→ **PROBLEM TO SOLVE**
Copy each line of the listing below where the word "right" turns up.

→ **DATA FOR ANALYSIS**
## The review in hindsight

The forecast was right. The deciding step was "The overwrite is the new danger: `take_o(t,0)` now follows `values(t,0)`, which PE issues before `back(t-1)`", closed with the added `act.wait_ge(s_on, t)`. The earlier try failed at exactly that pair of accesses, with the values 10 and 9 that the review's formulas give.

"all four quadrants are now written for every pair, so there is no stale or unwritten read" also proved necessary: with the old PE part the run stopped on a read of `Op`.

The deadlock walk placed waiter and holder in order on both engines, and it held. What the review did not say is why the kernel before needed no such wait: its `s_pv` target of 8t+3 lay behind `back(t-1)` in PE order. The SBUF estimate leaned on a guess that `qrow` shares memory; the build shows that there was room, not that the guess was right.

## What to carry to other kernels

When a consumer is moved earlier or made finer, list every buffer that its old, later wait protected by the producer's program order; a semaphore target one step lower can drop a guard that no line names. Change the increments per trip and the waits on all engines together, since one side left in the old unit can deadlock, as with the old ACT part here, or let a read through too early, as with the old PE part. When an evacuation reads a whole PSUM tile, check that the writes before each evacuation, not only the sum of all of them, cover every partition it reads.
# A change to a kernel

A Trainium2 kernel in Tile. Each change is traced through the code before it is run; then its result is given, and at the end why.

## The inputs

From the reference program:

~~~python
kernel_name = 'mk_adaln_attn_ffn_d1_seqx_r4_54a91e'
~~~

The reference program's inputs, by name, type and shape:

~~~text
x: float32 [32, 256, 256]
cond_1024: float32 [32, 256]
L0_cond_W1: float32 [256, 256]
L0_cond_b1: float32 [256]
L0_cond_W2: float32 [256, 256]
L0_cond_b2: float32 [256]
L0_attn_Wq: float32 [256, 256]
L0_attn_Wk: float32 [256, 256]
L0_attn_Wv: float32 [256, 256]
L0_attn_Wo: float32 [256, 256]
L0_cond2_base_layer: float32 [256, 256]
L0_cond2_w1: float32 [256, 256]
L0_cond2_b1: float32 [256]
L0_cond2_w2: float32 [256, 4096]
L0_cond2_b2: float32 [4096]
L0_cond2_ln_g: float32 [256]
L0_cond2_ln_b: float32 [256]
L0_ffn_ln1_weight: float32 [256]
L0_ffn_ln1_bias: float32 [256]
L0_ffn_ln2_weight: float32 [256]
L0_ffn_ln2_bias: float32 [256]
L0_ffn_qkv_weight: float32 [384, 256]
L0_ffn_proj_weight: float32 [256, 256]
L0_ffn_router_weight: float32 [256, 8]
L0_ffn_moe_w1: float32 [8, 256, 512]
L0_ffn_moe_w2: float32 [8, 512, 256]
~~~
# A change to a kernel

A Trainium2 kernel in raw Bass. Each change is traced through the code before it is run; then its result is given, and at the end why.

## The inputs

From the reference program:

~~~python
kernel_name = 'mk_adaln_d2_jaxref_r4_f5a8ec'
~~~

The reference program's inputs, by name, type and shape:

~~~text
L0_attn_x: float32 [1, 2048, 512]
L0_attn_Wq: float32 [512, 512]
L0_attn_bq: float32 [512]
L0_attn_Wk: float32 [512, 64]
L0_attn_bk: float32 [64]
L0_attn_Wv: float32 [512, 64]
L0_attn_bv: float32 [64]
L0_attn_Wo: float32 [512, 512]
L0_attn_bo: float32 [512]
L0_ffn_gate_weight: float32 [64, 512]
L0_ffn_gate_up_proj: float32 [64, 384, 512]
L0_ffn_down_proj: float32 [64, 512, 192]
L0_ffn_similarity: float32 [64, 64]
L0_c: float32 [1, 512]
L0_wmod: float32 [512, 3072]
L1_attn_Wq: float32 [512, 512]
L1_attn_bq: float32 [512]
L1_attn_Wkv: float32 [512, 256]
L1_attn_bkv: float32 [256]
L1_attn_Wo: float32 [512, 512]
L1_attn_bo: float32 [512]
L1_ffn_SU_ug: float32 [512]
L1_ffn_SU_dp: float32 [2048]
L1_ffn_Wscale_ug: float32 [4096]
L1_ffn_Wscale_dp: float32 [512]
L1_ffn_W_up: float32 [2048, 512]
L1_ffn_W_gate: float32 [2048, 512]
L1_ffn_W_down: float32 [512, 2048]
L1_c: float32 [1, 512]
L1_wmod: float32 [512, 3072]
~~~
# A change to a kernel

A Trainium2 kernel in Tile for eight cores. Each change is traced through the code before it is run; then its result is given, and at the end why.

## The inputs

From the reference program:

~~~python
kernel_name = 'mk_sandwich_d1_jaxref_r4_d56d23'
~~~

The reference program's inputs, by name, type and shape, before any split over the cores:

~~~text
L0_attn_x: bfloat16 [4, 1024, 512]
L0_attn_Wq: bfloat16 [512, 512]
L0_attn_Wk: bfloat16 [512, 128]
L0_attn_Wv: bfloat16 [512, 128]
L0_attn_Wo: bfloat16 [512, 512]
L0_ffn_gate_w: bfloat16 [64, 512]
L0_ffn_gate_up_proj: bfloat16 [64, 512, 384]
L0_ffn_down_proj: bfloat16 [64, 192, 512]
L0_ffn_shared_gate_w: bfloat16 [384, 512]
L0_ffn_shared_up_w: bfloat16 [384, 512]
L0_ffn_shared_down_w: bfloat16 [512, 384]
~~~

→ **SOLUTION TO THIS PROBLEM**
The forecast was right. The deciding step was "The overwrite is the new danger: `take_o(t,0)` now follows `values(t,0)`, which PE issues before `back(t-1)`", closed with the added `act.wait_ge(s_on, t)`. The earlier try failed at exactly that pair of accesses, with the values 10 and 9 that the review's formulas give.
The deadlock walk placed waiter and holder in order on both engines, and it held. What the review did not say is why the kernel before needed no such wait: its `s_pv` target of 8t+3 lay behind `back(t-1)` in PE order. The SBUF estimate leaned on a guess that `qrow` shares memory; the build shows that there was room, not that the guess was right.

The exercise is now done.